Entries provided.

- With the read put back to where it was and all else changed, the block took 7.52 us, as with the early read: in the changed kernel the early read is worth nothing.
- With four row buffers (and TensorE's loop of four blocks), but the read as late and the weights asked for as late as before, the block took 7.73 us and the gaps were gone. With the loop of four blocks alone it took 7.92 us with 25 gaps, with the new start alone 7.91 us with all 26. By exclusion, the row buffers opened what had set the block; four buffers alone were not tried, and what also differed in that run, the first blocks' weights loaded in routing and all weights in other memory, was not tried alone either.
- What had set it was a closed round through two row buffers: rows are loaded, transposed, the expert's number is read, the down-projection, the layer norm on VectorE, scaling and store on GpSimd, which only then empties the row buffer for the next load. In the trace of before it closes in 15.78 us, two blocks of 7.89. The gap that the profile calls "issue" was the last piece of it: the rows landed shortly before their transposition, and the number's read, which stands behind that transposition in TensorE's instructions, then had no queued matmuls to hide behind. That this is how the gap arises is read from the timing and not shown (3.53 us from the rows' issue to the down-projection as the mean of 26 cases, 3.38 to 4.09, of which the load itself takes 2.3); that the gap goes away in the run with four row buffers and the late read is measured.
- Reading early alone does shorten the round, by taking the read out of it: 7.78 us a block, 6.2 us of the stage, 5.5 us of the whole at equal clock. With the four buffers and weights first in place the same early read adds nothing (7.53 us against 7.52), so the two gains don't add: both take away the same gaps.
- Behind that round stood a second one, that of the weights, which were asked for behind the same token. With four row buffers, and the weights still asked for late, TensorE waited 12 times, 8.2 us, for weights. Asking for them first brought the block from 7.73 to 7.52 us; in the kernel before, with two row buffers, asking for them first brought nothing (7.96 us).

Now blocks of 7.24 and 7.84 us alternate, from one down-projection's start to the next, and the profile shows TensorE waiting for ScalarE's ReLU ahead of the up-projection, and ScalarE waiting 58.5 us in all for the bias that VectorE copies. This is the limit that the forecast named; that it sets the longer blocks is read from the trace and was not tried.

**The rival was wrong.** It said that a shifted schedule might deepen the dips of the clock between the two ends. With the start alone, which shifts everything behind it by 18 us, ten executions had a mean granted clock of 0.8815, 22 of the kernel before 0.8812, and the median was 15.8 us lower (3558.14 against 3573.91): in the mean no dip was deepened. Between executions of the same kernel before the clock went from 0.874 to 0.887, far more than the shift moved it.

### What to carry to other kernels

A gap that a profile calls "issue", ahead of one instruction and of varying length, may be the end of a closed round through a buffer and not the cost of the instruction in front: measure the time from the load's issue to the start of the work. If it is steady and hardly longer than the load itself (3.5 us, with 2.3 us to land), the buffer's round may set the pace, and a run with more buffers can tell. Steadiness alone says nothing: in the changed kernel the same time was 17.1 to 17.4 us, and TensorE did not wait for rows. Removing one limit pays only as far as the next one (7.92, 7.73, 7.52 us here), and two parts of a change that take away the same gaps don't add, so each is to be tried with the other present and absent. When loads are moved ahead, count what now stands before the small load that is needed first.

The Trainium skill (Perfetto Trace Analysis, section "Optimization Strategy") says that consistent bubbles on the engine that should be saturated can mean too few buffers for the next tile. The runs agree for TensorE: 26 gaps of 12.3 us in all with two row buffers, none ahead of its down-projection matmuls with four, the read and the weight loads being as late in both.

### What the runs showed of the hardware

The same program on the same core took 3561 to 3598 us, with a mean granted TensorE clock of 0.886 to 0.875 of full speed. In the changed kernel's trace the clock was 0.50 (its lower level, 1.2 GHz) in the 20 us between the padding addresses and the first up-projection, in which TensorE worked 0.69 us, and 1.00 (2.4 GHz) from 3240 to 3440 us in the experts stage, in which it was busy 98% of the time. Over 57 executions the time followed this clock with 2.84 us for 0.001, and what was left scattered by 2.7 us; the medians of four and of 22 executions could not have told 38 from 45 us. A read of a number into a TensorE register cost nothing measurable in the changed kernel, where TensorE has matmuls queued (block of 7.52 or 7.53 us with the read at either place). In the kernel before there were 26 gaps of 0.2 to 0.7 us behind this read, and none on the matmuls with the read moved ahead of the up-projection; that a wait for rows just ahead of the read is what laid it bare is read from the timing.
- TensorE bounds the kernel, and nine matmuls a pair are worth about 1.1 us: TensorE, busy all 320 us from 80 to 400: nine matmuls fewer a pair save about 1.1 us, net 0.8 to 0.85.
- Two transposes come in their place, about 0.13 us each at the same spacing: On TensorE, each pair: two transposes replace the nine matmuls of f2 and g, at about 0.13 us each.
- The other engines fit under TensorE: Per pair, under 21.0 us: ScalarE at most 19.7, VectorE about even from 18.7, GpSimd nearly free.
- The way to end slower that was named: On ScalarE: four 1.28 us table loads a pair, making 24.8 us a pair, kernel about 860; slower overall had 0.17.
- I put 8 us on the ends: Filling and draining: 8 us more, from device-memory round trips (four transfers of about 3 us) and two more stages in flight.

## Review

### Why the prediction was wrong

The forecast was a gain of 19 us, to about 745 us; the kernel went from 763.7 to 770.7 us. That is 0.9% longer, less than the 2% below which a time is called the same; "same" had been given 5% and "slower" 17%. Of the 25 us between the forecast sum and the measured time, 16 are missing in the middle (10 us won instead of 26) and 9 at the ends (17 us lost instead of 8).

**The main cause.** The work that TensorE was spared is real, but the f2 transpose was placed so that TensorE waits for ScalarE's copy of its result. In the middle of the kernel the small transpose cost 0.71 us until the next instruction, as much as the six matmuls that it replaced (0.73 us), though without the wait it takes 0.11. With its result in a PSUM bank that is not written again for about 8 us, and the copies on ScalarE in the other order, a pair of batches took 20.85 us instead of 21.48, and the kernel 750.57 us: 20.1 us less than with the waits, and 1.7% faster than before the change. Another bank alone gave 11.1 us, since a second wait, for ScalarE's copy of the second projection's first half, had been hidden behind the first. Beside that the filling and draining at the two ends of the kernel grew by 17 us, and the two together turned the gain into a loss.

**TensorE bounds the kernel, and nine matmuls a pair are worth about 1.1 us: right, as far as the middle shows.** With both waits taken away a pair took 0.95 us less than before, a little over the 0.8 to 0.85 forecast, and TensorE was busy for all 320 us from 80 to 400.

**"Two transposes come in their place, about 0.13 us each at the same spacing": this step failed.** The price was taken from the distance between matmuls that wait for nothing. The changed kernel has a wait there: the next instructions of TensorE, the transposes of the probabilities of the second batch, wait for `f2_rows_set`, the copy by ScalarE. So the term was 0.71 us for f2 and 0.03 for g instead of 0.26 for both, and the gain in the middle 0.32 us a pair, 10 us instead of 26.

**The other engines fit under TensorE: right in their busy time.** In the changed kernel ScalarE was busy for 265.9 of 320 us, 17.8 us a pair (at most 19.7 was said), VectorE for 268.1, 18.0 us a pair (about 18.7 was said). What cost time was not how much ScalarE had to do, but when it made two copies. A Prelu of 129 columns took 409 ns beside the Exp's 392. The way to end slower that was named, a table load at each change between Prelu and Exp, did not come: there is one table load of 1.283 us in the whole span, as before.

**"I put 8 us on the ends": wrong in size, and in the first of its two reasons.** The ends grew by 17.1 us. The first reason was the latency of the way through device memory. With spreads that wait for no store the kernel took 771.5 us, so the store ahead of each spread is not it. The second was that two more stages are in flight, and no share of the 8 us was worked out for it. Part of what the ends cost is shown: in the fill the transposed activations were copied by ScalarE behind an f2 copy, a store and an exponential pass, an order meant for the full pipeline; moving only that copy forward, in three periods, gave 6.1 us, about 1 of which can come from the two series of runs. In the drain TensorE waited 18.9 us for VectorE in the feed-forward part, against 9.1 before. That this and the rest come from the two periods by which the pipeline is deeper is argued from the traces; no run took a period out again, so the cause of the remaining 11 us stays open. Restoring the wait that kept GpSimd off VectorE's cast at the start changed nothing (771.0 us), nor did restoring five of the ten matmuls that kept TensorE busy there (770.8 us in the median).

...

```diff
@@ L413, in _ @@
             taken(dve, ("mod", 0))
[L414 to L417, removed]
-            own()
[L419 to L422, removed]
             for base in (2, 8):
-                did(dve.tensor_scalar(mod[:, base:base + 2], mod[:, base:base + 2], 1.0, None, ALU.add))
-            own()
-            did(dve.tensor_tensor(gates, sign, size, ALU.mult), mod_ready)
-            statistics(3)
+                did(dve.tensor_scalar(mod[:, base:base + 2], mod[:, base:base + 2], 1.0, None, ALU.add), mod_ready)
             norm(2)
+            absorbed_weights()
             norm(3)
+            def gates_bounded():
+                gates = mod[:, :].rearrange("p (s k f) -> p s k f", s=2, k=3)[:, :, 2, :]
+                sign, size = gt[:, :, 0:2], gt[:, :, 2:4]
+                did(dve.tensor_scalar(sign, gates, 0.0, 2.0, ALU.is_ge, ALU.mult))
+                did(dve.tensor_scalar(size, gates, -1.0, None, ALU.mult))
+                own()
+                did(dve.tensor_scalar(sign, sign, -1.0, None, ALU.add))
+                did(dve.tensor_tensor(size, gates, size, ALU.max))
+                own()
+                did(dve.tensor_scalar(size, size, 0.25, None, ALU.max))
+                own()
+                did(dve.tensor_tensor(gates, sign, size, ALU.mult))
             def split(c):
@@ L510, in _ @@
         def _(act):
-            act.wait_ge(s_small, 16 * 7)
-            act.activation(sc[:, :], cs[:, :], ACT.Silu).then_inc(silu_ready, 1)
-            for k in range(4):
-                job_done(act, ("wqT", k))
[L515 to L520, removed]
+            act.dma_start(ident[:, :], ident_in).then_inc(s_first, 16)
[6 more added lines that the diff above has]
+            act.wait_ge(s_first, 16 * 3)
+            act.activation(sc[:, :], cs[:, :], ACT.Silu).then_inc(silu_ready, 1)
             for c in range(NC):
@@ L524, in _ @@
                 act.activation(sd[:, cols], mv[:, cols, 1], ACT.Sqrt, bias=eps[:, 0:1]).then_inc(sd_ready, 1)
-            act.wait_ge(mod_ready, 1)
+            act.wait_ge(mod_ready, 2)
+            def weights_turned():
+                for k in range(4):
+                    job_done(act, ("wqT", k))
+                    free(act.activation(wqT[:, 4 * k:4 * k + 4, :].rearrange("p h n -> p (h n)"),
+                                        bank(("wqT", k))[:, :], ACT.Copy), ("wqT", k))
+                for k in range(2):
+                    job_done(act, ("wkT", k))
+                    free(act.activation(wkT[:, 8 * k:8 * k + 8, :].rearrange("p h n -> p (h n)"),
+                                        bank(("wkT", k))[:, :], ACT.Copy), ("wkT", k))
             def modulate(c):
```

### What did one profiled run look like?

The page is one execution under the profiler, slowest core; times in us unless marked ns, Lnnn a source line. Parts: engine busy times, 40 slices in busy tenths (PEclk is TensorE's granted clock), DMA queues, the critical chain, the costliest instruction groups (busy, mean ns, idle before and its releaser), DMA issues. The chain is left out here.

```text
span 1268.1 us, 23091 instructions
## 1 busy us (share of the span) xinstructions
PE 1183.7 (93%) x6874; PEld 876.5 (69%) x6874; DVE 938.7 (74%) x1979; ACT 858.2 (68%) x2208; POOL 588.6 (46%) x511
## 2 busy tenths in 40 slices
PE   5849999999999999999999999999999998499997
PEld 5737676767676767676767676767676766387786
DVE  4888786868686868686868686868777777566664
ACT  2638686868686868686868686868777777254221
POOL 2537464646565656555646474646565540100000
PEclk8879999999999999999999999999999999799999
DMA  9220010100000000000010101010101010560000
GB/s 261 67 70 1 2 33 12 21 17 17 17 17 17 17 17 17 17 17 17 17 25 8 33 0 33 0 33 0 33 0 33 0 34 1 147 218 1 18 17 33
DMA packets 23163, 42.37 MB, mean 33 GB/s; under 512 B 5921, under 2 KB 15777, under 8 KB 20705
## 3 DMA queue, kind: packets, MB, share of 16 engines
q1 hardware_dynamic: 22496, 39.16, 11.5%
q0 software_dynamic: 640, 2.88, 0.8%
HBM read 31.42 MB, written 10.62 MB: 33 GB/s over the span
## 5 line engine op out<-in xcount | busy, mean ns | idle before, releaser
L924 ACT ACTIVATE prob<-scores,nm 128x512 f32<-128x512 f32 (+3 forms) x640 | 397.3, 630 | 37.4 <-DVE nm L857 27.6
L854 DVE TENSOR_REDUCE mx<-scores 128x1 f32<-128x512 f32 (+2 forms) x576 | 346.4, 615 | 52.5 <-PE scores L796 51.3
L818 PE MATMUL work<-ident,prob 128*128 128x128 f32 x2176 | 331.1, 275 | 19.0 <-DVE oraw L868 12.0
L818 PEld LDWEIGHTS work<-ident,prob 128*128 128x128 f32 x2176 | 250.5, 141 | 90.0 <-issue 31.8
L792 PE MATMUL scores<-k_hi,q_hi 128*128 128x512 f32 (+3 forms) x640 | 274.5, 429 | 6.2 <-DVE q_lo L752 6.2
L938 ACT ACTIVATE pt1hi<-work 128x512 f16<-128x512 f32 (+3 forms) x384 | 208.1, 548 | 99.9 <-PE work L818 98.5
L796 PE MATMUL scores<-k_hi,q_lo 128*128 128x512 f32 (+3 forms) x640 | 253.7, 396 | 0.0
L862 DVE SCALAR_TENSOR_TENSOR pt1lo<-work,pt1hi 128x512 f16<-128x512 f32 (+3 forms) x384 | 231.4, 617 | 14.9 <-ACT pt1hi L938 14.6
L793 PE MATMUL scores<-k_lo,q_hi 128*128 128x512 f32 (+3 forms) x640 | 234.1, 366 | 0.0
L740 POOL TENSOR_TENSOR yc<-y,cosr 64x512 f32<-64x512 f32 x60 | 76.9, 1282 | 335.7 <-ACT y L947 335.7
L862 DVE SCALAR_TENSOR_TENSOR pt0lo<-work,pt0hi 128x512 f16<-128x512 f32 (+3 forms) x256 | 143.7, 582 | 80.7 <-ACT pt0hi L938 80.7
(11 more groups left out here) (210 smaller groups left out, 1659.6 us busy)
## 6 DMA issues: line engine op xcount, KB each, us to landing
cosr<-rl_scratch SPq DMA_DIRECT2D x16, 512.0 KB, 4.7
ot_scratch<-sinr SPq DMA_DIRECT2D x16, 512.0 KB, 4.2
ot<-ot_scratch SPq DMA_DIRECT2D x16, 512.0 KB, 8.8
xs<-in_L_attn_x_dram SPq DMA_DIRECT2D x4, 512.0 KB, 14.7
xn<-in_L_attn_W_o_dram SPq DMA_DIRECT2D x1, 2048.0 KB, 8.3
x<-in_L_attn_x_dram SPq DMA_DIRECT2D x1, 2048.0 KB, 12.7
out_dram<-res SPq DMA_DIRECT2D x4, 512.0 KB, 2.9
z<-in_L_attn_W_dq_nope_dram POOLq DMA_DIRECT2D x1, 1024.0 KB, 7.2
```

Assigned task. Each line above that contains the word "removed" should be returned.

Task solution.
[L414 to L417, removed]
[L419 to L422, removed]
[L515 to L520, removed]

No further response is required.